ASTERIO TUBALDI
Cronaca

"Suolo pubblico, una maxi tegola"

Protesta dei commercianti sul regolamento per l’occupazione: "Costi alti e troppa burocrazia. È da cambiare"

La sistemazione di una pedana fuori da un locale

La sistemazione di una pedana fuori da un locale

A Recanati, sedersi a un tavolino all’aperto per gustare un caffè o un piatto di cucina locale è sempre più un privilegio non solo per i clienti, ma anche per chi quei tavolini li gestisce. Il nuovo regolamento comunale sull’occupazione del suolo pubblico, in vigore dal 2023 (amministrazione Antonio Bravi), che l’amministrazione attuale promette di rivedere, sta facendo infuriare molti esercenti del centro storico. Le lamentele riguardano soprattutto le concessioni temporanee - come quelle utilizzate in primavera e in estate per i dehors - che paradossalmente risultano più costose rispetto a quelle permanenti. "Se chiedi un’autorizzazione annuale e non te la danno, sei costretto ad accontentarti di quella stagionale e a pagare di più", lamenta un ristoratore del centro. E il paradosso è servito anche perché c’è chi ottiene la concessione per l’intero anno, e quindi paga un canone ridotto, seppur utilizza lo spazio pubblico solo nel periodo estivo. Fino all’anno scorso, inoltre, il pagamento del canone avveniva a consuntivo: prima si lavorava, poi si pagava.

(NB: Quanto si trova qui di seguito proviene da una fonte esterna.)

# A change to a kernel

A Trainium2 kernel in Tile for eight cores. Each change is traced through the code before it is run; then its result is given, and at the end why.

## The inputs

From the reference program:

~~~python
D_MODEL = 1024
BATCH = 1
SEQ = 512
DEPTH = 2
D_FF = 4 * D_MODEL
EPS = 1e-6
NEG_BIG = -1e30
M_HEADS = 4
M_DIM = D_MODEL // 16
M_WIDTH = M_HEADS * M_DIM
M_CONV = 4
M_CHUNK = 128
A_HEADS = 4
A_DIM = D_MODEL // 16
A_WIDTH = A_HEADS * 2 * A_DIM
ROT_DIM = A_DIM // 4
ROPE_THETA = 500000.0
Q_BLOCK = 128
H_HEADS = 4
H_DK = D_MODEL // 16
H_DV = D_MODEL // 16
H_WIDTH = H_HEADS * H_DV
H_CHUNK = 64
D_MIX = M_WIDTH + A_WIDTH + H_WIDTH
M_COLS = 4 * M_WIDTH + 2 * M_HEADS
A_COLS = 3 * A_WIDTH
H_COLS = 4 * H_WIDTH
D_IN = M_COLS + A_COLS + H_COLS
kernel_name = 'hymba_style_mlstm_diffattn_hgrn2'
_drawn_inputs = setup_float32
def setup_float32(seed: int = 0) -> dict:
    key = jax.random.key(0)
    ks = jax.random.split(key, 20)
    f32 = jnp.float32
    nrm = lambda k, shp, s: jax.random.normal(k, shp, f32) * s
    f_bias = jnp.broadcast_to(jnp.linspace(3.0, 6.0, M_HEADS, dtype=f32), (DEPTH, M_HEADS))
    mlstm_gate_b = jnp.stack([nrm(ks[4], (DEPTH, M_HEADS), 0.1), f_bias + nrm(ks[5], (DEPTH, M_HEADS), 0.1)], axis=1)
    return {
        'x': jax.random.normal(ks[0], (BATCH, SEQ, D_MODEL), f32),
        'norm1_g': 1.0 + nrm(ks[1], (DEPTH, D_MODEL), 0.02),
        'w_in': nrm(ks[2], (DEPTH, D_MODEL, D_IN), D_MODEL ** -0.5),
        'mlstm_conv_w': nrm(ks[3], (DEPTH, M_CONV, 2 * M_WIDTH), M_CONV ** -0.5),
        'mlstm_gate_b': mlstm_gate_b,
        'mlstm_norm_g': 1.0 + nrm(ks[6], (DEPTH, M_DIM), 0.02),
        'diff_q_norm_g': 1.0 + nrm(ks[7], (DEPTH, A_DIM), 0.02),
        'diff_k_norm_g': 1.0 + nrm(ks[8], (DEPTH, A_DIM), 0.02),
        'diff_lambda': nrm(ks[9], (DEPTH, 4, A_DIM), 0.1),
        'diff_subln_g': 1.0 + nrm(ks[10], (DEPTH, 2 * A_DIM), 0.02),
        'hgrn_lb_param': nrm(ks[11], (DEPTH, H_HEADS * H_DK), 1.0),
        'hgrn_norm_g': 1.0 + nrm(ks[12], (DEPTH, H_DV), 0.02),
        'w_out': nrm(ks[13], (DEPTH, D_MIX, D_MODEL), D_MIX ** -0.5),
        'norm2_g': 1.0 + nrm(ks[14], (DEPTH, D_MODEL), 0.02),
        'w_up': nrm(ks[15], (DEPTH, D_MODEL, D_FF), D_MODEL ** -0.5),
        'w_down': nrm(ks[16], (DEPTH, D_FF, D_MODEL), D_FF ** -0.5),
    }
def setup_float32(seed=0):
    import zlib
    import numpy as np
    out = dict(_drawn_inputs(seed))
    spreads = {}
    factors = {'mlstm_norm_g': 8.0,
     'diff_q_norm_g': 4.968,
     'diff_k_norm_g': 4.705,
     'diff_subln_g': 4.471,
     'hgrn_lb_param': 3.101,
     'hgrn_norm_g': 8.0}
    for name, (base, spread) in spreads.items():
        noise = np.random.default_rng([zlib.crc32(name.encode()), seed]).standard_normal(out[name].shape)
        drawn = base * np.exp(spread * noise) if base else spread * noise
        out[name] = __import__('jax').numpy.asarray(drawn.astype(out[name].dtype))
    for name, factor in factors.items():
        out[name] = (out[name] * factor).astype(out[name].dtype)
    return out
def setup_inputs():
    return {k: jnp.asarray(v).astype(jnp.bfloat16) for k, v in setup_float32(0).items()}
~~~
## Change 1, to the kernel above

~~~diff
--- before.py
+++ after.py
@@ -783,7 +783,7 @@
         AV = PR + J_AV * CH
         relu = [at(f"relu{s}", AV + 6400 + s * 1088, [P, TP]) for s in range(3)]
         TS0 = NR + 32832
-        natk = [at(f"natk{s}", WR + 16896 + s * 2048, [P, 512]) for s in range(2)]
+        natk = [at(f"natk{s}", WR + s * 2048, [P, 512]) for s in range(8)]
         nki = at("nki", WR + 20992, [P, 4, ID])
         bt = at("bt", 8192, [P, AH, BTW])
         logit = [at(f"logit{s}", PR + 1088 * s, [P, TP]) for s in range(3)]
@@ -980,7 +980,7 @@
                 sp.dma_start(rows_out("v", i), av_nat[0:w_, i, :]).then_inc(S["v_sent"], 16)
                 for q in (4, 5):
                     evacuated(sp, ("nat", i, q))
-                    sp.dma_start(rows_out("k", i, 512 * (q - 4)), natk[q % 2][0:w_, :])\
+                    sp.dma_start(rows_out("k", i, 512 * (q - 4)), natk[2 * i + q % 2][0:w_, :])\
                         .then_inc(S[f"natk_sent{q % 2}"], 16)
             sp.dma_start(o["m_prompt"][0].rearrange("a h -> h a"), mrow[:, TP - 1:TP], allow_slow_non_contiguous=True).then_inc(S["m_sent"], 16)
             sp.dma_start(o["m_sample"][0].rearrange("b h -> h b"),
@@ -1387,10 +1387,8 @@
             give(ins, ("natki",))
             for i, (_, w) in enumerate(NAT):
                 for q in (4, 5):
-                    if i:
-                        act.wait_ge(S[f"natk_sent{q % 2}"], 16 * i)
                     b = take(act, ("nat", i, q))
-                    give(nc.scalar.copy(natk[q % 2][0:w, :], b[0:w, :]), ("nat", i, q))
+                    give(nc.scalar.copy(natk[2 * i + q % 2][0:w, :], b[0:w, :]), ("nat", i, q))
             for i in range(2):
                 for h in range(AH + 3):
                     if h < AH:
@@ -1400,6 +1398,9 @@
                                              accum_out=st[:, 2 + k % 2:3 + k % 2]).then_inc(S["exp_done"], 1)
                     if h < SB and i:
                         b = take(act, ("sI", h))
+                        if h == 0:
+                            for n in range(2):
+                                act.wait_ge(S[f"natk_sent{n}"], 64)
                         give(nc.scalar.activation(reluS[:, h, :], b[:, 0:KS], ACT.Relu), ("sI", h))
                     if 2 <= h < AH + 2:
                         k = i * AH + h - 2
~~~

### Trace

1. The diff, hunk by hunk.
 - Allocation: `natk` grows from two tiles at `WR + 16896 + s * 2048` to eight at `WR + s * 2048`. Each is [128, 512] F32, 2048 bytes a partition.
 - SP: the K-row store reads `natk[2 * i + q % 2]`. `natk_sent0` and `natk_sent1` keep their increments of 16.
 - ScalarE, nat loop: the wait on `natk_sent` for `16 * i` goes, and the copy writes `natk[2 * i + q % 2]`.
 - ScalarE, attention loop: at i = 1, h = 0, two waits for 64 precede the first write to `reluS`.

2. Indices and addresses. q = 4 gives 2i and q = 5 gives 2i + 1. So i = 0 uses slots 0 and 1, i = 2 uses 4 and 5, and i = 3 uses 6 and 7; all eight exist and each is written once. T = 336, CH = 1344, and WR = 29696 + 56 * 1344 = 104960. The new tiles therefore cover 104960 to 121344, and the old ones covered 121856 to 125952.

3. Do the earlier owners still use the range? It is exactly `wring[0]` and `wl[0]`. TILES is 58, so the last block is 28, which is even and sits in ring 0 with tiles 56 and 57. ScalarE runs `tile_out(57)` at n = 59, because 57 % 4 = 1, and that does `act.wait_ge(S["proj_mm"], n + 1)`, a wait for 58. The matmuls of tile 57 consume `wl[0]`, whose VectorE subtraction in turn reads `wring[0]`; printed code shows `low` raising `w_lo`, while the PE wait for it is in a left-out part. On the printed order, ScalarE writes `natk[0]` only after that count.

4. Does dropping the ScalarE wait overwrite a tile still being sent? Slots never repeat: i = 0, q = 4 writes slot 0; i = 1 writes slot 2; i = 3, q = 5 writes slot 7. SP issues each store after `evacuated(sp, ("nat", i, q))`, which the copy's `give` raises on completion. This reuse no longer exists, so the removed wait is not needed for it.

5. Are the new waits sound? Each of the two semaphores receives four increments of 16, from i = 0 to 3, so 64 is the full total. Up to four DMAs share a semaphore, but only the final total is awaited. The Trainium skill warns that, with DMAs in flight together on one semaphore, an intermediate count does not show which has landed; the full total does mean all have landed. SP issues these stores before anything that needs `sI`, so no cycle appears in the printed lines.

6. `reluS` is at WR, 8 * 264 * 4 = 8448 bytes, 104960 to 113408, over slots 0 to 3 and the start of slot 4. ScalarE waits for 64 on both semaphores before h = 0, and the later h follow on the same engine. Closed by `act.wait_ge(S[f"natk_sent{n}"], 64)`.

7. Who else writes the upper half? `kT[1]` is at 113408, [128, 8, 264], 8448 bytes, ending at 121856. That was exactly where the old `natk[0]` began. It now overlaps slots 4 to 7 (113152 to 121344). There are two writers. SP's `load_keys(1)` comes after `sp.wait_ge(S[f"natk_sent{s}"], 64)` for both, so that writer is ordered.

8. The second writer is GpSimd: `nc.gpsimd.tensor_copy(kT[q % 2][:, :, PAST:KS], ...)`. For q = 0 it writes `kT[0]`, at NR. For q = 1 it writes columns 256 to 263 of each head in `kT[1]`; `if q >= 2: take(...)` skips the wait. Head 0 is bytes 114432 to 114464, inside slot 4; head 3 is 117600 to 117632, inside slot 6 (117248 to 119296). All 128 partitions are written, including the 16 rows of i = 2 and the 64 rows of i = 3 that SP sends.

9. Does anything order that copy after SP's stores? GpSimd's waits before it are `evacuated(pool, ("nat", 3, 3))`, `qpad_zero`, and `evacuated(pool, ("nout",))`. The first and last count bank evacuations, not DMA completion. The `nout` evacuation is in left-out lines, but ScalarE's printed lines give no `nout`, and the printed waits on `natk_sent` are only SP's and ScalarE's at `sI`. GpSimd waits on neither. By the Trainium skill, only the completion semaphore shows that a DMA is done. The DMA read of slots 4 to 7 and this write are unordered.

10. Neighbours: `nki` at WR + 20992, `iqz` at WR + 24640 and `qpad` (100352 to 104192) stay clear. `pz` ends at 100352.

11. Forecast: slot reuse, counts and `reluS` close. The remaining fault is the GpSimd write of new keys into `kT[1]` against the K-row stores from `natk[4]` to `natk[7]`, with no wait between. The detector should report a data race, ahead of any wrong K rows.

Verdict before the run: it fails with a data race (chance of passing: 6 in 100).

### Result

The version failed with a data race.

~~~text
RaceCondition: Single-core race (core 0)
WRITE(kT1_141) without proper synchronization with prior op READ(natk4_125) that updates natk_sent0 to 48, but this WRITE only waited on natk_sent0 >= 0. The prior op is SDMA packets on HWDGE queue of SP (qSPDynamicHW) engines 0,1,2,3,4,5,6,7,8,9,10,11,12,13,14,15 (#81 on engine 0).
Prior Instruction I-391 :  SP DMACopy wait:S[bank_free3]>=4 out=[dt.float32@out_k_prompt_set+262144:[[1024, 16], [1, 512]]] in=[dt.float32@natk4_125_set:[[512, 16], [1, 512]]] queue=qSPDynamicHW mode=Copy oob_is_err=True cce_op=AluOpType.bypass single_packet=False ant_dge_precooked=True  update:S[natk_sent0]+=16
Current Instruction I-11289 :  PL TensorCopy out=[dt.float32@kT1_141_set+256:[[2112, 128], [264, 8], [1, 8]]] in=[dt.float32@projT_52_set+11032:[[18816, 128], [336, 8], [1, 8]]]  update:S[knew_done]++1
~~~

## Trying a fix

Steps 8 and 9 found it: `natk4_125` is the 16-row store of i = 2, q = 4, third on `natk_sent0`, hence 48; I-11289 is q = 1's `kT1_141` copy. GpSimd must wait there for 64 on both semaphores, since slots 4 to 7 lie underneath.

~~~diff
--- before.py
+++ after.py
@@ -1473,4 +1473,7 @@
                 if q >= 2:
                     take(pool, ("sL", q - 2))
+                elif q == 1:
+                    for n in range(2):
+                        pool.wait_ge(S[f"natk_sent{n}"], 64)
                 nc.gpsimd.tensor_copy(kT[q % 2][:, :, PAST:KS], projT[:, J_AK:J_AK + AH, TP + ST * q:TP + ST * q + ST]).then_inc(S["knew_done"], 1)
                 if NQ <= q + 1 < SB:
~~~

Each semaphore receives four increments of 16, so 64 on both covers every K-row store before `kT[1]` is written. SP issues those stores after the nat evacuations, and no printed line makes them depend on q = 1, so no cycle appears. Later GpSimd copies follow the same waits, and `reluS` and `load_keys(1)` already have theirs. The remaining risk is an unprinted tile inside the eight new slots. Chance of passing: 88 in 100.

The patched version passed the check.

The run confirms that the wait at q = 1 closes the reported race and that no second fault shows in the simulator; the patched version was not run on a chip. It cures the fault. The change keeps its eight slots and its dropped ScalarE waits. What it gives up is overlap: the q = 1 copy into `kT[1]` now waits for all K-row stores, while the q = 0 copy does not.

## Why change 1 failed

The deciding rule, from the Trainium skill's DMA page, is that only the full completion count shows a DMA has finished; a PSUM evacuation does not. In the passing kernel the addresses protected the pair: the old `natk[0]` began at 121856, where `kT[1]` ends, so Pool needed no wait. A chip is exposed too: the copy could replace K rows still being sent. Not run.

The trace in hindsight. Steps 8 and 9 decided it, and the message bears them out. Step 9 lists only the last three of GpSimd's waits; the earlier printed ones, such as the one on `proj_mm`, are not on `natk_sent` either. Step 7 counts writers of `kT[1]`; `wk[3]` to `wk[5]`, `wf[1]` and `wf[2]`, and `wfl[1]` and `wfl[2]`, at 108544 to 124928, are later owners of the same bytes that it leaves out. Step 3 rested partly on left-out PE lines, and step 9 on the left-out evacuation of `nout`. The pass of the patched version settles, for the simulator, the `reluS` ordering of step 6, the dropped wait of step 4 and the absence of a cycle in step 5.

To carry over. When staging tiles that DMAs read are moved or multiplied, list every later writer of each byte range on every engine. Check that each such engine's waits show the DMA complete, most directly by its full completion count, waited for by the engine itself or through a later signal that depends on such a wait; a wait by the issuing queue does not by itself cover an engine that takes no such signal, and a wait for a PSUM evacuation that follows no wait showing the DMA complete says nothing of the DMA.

"Oggi, invece – sottolinea il gestore di un pub del centro storico –, il Comune esige il pagamento anticipato e se non si salda tutto subito, niente autorizzazione. Rate? Solo per chi ha la concessione annuale e quindi chi lavora solo d’estate paga di più e deve anticipare tutto e spesso si ritrova con spese che rischiano di azzoppare la stagione prima ancora che inizi. "Io ho pagato 1.750 euro per sei mesi e mezzo, tutto anticipato, confessa un ristoratore. L’anno scorso potevo pagare a rate mentre oggi se non paghi tutto subito, non ti danno neppure il permesso. Sto spendendo quasi 7.000 euro per la pedana, più quasi 2.000 per l’autorizzazione. Così ci penalizzano e non ci aiutano". A peggiorare la situazione ci si mettono anche le limitazioni imposte dalla Sovrintendenza che spesso riduce gli spazi utilizzabili a tutela del patrimonio o, come è capitato al ristorante Skasa in via Calcagni, perché "disturbano le funzioni religiose della chiesa vicina".

I tavoli, spostati a distanza, hanno reso il servizio più complicato e meno efficiente e ora, oltre al danno, arriva anche la beffa: dover pagare di più e in anticipo per pochi tavoli e per pochi mesi. Stesso problema nella zona del Belvedere, dove anche il ristorante "A Silvia" deve affrontare condizioni poco favorevoli per l’installazione dei tavoli all’aperto. L’amministrazione si è detta disponibile a rimettere mano al regolamento riconoscendo alcune "incongruenze", ma intanto il nuovo sistema resta in vigore e i commercianti devono fare i conti con una burocrazia che sembra pensata più per complicare che per sostenere. Riusciranno a sopravvivere anche a questa stagione o sarà l’ennesimo ostacolo a un centro storico già abbastanza svuotato?